Because of the sensitive nature of dark web directories, their administrators have put in place significant security measures to securely receive the domains that the marketplaces can be found at. They are also supposed to put in place measures so that their own website is not hacked, and the domain name list is not updated with false information. 

Since between April 29th and May 5th, the two largest directories were taken over by hackers, these failsafes have obviously failed. It appears that one or more malicious actors convinced the directories’ registrars to transfer over the control of the domain names. To achieve this, they impersonated German law enforcement and faked a court order. Anyone visiting the directories in the given timeframe was presented with links to phishing sites.

Large Scale Phishing Attack Targets the Dark Web’s Network of Trust

This phishing attack has reached unprecedented levels. In the past, there were countless phishing sites built to lure in unsuspecting dark web marketplace participants. However, this is the first time when a coordinated attack is launched against all major dark web marketplaces

This hack involves creating multiple sophisticated phishing sites, something that requires a great deal of resources. It also involves hacking two of the largest dark web directories at the same time, and controlling their websites for an extended period of time. These two factors combined suggest that the malicious actors involved are sophisticated individuals, with means and skills.  

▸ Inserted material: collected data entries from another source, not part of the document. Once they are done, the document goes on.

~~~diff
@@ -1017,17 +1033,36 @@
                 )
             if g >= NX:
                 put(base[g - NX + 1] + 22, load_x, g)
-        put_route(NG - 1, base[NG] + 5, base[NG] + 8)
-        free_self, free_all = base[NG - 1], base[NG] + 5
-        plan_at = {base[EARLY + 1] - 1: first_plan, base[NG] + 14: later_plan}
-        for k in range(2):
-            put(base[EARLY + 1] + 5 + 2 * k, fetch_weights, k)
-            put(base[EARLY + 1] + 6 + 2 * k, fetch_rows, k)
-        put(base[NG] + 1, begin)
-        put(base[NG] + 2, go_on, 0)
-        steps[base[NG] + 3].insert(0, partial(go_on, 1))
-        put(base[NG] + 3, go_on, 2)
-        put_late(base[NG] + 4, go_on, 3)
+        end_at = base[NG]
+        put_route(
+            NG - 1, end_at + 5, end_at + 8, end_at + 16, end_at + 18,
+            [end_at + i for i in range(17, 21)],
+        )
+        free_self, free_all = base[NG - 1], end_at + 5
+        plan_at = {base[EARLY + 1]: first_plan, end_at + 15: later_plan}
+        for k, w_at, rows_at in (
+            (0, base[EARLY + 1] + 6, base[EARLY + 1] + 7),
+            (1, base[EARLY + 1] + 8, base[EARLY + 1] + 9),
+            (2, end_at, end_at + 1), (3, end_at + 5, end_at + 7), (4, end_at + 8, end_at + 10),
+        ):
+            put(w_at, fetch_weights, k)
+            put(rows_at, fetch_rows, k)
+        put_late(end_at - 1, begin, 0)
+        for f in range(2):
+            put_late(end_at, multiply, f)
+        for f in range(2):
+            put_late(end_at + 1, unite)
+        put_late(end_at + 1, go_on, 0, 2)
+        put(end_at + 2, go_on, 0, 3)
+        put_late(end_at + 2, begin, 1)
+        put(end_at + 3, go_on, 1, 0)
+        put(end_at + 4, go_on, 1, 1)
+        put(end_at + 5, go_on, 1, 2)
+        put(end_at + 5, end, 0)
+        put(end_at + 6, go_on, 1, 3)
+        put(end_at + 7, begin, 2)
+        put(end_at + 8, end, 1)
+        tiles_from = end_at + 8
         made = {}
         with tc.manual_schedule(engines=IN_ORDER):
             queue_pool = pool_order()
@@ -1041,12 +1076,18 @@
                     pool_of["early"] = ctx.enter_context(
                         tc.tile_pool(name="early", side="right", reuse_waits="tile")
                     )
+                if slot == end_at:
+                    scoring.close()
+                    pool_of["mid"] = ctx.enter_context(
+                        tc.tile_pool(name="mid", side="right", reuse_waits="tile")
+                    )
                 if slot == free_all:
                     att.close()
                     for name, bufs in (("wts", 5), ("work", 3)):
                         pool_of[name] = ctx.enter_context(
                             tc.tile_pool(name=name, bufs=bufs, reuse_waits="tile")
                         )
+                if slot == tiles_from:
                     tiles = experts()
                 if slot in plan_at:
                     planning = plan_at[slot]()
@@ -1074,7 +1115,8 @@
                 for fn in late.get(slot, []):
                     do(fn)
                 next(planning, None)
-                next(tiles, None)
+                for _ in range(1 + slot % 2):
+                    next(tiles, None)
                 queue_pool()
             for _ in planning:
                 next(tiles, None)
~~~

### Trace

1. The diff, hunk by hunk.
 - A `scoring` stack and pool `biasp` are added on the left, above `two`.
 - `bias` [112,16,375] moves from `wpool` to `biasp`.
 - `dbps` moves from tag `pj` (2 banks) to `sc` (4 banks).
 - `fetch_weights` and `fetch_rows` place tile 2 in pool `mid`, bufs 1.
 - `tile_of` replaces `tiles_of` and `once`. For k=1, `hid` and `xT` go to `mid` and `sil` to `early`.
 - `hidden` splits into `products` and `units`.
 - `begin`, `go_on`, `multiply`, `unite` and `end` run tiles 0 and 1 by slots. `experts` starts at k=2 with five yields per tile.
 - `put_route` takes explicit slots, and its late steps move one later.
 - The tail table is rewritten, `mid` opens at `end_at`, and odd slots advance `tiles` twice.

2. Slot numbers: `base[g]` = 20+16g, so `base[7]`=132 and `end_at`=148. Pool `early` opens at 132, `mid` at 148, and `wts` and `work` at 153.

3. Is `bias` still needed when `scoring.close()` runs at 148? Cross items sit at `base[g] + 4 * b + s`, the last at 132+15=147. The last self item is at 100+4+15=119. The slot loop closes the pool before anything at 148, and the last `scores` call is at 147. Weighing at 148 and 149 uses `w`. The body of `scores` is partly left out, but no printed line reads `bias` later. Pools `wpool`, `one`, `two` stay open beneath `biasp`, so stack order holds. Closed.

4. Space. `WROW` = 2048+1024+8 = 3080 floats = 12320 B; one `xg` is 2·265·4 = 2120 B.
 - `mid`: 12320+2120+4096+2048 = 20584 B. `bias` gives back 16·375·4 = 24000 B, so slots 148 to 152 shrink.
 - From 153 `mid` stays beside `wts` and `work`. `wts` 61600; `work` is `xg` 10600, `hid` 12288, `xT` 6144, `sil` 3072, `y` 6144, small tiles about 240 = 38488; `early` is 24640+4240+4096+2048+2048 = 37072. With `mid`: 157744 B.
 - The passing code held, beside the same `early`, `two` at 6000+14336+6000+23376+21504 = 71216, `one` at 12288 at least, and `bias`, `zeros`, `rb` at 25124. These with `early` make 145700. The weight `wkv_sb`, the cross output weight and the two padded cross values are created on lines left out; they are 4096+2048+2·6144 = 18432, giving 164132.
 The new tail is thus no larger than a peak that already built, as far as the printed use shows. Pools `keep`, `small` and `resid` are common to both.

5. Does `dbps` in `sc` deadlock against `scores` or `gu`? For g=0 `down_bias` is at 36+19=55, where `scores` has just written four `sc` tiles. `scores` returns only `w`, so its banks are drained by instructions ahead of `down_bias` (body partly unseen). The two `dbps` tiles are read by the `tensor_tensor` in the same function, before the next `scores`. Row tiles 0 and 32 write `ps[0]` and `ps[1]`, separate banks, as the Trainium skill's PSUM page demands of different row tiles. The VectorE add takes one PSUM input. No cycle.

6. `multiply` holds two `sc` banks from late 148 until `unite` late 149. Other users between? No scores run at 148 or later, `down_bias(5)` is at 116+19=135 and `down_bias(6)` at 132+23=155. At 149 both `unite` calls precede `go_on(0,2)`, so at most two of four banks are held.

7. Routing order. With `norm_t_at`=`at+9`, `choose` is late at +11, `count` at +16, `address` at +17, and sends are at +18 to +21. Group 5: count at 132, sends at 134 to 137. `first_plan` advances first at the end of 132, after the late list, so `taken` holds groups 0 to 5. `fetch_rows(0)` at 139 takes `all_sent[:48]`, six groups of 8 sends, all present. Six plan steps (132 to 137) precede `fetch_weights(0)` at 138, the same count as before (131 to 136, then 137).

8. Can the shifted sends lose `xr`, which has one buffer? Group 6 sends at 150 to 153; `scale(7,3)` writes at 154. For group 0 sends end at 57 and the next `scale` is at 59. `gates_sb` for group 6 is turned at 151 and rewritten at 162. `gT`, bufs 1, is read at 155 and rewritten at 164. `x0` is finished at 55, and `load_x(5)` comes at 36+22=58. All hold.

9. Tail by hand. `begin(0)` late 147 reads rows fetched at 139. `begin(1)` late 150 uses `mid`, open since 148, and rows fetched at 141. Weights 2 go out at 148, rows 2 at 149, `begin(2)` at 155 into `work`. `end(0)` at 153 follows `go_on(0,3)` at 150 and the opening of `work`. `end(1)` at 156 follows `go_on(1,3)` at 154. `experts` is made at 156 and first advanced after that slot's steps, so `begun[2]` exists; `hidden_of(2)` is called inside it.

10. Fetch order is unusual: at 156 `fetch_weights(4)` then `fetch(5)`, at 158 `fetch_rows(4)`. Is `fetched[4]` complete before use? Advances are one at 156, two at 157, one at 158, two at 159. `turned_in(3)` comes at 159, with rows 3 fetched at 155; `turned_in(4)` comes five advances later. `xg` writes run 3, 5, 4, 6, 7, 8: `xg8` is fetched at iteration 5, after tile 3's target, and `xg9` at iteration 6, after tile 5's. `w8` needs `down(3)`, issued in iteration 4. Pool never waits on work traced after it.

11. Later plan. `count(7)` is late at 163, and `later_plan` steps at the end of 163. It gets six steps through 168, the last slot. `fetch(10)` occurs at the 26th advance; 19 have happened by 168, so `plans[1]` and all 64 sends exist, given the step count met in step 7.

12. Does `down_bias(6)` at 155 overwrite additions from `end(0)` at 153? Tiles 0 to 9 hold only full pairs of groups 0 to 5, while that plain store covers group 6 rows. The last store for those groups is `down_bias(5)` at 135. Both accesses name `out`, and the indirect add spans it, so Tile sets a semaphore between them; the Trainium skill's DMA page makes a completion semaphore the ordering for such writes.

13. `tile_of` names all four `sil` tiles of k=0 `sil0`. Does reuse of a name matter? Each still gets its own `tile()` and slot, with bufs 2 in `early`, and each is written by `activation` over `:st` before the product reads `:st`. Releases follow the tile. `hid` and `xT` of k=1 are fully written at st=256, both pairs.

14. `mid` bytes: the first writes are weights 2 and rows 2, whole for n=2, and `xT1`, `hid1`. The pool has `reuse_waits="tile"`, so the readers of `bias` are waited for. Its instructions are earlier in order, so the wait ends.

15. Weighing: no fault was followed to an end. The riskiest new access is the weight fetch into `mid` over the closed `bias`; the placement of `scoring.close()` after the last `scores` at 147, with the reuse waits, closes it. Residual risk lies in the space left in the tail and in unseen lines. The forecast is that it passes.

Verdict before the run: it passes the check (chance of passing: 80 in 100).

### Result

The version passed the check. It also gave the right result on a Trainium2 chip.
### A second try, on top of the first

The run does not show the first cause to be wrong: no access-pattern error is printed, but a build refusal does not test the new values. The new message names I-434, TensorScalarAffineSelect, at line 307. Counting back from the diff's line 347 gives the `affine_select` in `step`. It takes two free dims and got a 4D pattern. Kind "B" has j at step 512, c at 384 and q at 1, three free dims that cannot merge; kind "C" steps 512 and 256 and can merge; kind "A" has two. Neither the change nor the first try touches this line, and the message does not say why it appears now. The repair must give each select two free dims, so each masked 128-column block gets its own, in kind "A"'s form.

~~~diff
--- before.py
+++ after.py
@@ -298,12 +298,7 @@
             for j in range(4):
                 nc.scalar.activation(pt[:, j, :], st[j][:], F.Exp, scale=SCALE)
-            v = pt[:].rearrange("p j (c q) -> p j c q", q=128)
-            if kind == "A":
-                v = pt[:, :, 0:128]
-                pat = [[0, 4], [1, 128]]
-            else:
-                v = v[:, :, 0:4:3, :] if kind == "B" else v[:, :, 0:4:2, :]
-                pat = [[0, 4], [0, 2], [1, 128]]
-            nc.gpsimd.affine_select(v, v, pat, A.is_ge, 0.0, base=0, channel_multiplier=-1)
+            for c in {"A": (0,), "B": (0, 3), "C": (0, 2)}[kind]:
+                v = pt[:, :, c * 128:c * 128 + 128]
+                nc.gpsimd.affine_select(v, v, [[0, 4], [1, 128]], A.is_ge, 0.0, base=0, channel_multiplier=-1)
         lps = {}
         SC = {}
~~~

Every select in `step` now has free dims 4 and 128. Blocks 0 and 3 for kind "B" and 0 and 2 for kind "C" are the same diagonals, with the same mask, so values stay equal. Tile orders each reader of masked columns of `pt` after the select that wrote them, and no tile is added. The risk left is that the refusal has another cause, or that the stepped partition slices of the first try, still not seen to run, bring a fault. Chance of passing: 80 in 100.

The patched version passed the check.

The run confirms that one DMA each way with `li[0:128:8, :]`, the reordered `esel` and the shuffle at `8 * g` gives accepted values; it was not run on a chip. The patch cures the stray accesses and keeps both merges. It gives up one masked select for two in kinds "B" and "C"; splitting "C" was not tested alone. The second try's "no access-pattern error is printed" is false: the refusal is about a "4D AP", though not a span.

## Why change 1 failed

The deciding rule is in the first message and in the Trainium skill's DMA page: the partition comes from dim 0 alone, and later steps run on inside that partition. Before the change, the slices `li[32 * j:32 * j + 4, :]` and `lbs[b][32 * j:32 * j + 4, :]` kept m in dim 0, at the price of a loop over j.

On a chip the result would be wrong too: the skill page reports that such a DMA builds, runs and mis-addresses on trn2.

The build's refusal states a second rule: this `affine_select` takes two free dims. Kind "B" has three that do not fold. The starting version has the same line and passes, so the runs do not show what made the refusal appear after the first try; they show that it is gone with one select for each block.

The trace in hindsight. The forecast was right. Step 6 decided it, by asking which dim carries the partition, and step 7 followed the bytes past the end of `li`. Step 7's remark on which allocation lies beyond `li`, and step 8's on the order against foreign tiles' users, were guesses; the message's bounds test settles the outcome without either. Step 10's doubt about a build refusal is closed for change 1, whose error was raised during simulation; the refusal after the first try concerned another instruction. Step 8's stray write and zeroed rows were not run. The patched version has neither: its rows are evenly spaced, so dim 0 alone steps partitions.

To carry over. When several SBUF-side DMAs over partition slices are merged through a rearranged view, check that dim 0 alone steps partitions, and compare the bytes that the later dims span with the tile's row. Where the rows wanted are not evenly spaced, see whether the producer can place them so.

It is difficult to assess the direct impact of this hack as of now. Still, the dark web marketplace economy is based on the fact that reliable directories will control the flow of participants, and safely direct them to the marketplaces. If these directories cannot be trusted, it will become extremely difficult to connect to dark web marketplaces, which could translate to lower levels of participation and decreased sales. 

In its 2021 Report, Chainalysis shows that dark web marketplace sales outside of Russia have been flat for the past 3 to 4 years. With little growth, it is an adverse event such as this one that could actually generate a decrease in the size of dark web marketplaces, rather than the stagnation we have witnessed as of late.

A Shift to Decentralized Platforms

It can be challenging for marketplace administrators to create reliable signals that their visitors are browsing a real site instead of a phishing one. There will therefore always be a significant vulnerability in the current model where directories forward participants to marketplaces. The risks are amplified as participants must visit a directory each time they wish to visit a marketplace. Indeed, that market probably changed its domain name since their last visit, and they therefore need to retrieve the new one to visit it. 

Should marketplaces manage to secure a single domain name that remains static for extended periods of time, the need to visit directories would be much lower, and this could help reduce the dark web economy’s reliance on these directories. There have been many proposals for decentralized platforms such as OpenBazaar, which could make it easier to keep a single domain, or to not have to move around the marketplaces as much. Initiatives such as OpenBazaar have so far failed as they are complicated to operate, and searching around them remains a huge challenge.

Still, hacking events that jeopardize the very security of the dark web economy are enough to stimulate innovation. It is likely that in the coming months there could be an increase in the development and innovation of decentralized platforms that are more secure. Our intelligence unit will continue to monitor dark web participants’ chatter to identify these new platforms as they come online, as well as track them in real-time.